Examine the /Volumes/outputs/__target-collection__ directory to confirm that a new values.csv file has been created.
In Alma, invoke the Digital Uploader via the Resources | Digital Uploader menu selection.
In the Digital Uploader choose Add New Ingest from the menu tab in the upper center of the window.
Give the ingest a descriptive and unique name Ingest Details | Name and note the all-important ID value displayed below it.
Select Add Files then navigate to the /Volumes/outputs/__target-collection__ network directory and select the values.csv file there.
Click on Upload All to send the values.csv file off for later processing and click OK.
The Digital Uploader page should show the aforementioned ID with a status of Upload Complete.
Return to the terminal prompt where we will now enter some aws S3... commands following guidance provided in AWS-S3-Storage-Info.md.
List the contents of our upload directory like so:

aws s3 ls s3://na-st01.ext.exlibrisgroup.com/01GCL_INST/upload/ --recursive --human-readable --summarize

Verify that there’s a short list of files in ../upload/ including our values.csv file. Copy the ID portion of the values.csv (two subdirectories after upload) path for use in the next step.
Paste the copied path into the following aws S3 command AND be sure to change the __target-collection__ to our intended target.

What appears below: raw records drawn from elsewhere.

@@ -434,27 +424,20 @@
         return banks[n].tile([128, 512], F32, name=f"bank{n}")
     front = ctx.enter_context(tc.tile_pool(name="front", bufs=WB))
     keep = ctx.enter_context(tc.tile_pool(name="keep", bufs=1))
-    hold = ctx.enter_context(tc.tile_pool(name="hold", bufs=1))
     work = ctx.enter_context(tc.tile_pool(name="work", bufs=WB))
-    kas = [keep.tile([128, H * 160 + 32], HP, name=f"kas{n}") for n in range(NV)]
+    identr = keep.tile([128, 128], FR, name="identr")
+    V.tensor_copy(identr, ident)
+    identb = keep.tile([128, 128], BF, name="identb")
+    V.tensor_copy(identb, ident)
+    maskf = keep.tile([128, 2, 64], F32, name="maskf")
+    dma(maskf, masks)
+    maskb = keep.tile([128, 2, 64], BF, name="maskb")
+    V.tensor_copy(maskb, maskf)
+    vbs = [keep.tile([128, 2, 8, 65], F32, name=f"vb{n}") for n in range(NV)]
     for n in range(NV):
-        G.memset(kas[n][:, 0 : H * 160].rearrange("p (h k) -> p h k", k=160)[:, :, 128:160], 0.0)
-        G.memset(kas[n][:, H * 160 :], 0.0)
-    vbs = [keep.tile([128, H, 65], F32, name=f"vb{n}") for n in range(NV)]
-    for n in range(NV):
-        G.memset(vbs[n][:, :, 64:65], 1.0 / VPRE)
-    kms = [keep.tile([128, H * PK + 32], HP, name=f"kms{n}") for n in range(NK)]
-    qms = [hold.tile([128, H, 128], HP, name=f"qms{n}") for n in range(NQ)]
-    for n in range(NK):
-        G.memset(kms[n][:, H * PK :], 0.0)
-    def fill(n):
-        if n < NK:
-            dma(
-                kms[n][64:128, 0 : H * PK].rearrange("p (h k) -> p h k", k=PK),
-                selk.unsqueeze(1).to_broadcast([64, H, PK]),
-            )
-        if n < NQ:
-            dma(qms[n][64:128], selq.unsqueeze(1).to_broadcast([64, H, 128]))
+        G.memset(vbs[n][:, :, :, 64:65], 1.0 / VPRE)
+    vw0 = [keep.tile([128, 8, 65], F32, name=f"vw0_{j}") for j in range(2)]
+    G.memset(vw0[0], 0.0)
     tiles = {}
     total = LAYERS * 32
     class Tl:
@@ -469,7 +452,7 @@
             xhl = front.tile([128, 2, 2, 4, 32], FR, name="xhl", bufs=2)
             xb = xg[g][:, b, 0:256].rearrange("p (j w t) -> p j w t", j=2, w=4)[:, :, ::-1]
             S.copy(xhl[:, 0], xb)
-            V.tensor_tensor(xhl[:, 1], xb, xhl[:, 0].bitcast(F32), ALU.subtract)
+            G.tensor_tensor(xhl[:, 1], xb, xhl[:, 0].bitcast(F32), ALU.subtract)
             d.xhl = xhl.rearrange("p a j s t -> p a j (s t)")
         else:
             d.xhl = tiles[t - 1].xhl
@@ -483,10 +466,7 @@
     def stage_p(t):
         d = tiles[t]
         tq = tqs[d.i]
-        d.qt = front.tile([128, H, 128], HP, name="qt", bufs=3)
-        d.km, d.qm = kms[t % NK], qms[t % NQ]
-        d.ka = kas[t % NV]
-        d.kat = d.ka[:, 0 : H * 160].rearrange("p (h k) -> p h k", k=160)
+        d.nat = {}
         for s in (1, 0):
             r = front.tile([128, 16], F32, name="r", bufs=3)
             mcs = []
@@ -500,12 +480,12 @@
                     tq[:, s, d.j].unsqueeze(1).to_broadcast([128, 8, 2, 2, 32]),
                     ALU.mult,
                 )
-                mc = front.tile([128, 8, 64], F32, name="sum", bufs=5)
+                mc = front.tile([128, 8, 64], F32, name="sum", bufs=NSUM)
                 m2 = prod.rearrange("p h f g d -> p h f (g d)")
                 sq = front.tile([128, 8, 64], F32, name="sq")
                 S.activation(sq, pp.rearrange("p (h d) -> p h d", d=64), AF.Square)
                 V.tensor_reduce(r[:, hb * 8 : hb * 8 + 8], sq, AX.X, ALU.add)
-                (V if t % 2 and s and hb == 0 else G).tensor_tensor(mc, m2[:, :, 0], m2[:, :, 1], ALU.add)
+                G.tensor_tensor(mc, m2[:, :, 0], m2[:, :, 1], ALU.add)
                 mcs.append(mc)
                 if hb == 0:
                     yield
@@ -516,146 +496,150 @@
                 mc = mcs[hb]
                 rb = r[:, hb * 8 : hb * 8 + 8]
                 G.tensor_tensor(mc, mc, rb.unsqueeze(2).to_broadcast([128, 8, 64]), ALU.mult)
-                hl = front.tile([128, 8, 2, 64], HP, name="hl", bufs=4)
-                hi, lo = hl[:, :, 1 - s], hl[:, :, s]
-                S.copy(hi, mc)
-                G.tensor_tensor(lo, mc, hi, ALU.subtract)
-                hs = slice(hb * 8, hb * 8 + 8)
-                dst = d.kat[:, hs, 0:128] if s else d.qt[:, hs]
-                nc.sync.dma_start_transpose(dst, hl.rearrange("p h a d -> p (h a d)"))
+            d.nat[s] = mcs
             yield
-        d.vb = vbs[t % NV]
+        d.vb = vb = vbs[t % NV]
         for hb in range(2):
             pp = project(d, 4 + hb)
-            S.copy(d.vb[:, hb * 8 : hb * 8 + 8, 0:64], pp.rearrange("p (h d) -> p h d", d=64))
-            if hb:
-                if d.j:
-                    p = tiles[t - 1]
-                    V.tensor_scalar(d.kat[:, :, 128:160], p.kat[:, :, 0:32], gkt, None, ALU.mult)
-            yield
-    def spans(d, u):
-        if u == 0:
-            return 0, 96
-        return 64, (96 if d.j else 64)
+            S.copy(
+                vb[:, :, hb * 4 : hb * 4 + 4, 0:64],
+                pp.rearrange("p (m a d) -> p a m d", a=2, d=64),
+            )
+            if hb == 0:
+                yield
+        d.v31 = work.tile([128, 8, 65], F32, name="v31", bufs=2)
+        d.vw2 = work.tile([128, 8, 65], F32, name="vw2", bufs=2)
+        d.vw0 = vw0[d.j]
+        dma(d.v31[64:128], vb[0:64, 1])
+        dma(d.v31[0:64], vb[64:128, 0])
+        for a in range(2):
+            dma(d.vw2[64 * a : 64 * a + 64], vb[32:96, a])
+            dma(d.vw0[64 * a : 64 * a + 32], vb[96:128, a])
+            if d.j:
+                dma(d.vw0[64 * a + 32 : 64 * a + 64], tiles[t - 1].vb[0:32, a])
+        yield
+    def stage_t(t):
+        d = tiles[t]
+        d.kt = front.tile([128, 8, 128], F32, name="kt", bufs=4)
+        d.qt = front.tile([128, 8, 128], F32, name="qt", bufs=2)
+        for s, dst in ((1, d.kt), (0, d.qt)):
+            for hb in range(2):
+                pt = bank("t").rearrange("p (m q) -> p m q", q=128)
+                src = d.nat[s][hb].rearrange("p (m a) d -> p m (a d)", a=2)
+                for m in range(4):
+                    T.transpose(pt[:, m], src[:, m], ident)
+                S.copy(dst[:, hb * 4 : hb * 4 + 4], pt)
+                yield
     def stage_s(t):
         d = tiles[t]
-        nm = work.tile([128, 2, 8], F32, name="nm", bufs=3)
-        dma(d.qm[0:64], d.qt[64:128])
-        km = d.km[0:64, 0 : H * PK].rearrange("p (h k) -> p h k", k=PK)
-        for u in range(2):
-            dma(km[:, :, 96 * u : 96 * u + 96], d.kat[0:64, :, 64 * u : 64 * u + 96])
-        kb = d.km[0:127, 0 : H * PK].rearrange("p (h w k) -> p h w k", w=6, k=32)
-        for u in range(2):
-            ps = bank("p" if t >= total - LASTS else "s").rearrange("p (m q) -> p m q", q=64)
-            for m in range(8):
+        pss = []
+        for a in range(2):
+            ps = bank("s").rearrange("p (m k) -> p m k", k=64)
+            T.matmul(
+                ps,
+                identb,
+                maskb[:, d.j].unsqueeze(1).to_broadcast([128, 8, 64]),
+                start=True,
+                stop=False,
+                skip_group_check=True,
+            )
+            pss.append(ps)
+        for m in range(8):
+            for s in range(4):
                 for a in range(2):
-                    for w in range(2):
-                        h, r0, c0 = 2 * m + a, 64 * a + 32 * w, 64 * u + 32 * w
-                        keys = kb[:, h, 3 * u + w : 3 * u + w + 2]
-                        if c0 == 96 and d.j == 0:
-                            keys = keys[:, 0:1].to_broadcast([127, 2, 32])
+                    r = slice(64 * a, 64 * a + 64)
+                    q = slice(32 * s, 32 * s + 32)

aws s3 cp /Volumes/exports/OBJs/ s3://na-st01.ext.exlibrisgroup.com/01GCL_INST/upload/__PASTE__/ --recursive

This should copy the /Volumes/outputs/OBJs subdirectory contents of our collection into AWS for ingest.

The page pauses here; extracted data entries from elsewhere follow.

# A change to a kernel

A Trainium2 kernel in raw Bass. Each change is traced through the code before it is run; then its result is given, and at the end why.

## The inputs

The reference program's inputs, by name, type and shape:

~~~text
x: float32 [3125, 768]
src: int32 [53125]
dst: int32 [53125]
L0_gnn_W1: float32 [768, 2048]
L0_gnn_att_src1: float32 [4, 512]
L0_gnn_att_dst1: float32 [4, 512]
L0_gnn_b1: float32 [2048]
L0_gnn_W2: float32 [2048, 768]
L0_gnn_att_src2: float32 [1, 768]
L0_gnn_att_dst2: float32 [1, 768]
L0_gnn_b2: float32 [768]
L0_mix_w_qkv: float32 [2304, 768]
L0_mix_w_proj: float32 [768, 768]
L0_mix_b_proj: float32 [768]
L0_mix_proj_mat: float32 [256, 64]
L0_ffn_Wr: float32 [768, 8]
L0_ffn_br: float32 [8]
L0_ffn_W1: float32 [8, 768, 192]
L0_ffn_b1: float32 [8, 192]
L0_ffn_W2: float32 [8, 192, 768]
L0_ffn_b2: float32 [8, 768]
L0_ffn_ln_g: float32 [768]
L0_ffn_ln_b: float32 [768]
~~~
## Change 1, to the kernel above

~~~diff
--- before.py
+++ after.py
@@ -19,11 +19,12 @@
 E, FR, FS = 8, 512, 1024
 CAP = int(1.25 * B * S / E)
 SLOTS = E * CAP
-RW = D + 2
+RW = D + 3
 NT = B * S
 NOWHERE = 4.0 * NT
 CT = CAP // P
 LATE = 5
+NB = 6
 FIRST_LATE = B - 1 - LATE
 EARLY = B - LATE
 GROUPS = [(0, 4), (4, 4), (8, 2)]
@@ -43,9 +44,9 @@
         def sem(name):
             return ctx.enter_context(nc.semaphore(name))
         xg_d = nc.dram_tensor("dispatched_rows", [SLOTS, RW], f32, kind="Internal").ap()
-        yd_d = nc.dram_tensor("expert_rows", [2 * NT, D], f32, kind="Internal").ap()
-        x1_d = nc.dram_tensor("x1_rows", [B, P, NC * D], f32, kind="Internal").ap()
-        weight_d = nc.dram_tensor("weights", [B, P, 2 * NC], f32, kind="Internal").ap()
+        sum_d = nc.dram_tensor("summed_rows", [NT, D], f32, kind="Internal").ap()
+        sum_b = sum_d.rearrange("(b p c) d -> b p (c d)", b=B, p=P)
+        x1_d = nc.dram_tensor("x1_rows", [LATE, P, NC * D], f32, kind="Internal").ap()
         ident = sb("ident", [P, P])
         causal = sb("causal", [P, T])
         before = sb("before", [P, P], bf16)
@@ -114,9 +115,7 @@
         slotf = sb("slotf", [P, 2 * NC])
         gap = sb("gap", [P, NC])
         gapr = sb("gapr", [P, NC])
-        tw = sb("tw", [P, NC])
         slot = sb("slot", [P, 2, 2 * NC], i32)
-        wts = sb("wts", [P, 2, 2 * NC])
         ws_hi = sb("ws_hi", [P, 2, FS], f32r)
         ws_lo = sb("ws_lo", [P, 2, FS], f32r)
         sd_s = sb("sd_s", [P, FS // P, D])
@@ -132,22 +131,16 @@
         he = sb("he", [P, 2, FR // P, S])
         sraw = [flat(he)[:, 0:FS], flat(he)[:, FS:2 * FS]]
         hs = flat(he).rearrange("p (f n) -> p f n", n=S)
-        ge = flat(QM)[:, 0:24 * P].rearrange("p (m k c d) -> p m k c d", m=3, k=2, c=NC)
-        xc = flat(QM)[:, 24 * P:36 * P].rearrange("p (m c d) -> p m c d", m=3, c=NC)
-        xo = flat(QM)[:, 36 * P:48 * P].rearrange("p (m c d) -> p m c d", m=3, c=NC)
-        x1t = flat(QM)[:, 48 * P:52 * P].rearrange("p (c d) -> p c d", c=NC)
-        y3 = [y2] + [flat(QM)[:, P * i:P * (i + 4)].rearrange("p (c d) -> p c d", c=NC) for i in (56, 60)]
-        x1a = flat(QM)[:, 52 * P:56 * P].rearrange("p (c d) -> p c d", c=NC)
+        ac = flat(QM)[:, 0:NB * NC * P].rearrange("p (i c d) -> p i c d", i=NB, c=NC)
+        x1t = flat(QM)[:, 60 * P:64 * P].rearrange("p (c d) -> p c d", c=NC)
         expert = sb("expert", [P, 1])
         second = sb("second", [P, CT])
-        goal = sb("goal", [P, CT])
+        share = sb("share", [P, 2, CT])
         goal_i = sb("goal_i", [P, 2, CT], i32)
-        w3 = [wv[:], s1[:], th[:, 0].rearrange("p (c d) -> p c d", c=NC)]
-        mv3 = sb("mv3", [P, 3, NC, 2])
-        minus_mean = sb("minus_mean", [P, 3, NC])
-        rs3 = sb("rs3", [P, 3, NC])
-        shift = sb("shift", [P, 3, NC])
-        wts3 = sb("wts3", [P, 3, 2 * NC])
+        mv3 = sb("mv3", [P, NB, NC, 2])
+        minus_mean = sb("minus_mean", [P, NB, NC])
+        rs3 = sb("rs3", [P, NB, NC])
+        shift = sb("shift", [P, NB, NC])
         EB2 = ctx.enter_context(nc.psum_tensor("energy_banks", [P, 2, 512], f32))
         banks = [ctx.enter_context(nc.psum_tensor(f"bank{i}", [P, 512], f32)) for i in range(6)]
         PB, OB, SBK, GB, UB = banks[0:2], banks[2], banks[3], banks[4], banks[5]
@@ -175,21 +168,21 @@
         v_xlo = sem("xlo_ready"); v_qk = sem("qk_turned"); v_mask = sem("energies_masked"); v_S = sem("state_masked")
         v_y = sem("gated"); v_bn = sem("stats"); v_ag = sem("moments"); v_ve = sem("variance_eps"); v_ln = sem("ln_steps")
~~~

List the contents of our upload directory to verify, like so:

aws s3 ls s3://na-st01.ext.exlibrisgroup.com/01GCL_INST/upload/ --recursive --human-readable --summarize

Return to the Digital Uploader and select the ingest (should be at the top of the list) and click Submit Selected.
Wait for the Run MD Import button to be enabled, then click it.
After a short time you should see a pop-up that says: Import job xxxxxxxxxxxx04641 submitted successfully.
Navigate in the menus to Resources | Monitor and View Imports to check on progress.
Be patient while the ingest takes place and you’re almost done!
Once the import/ingest is complete, report all of the new MMS_ID values and copy/paste them back into the corresponding mms_id cells of the __target-collection__ worksheet.
Move the completed __target-collection__ worksheet and its ..._READY-FOR-EXPANSION companion to the Migration-Arcive Google Sheet. See the Migration-to-Alma-D Google Sheet README tab for instruction.

Note: The two sections above were appended as steps 28 and 29 (now 29 and 30) on 2024-Aug-22.

Use Resources and Manage Collections to pull up the Pending Review collection and select up to 50 records at a time, then click the Move Selected option, search for and select the __target-collection__. Moving all of the Pending Review content in this manner may take many iterations.

Note: Section 30 (now 31) above was appended on 2024-Oct-15.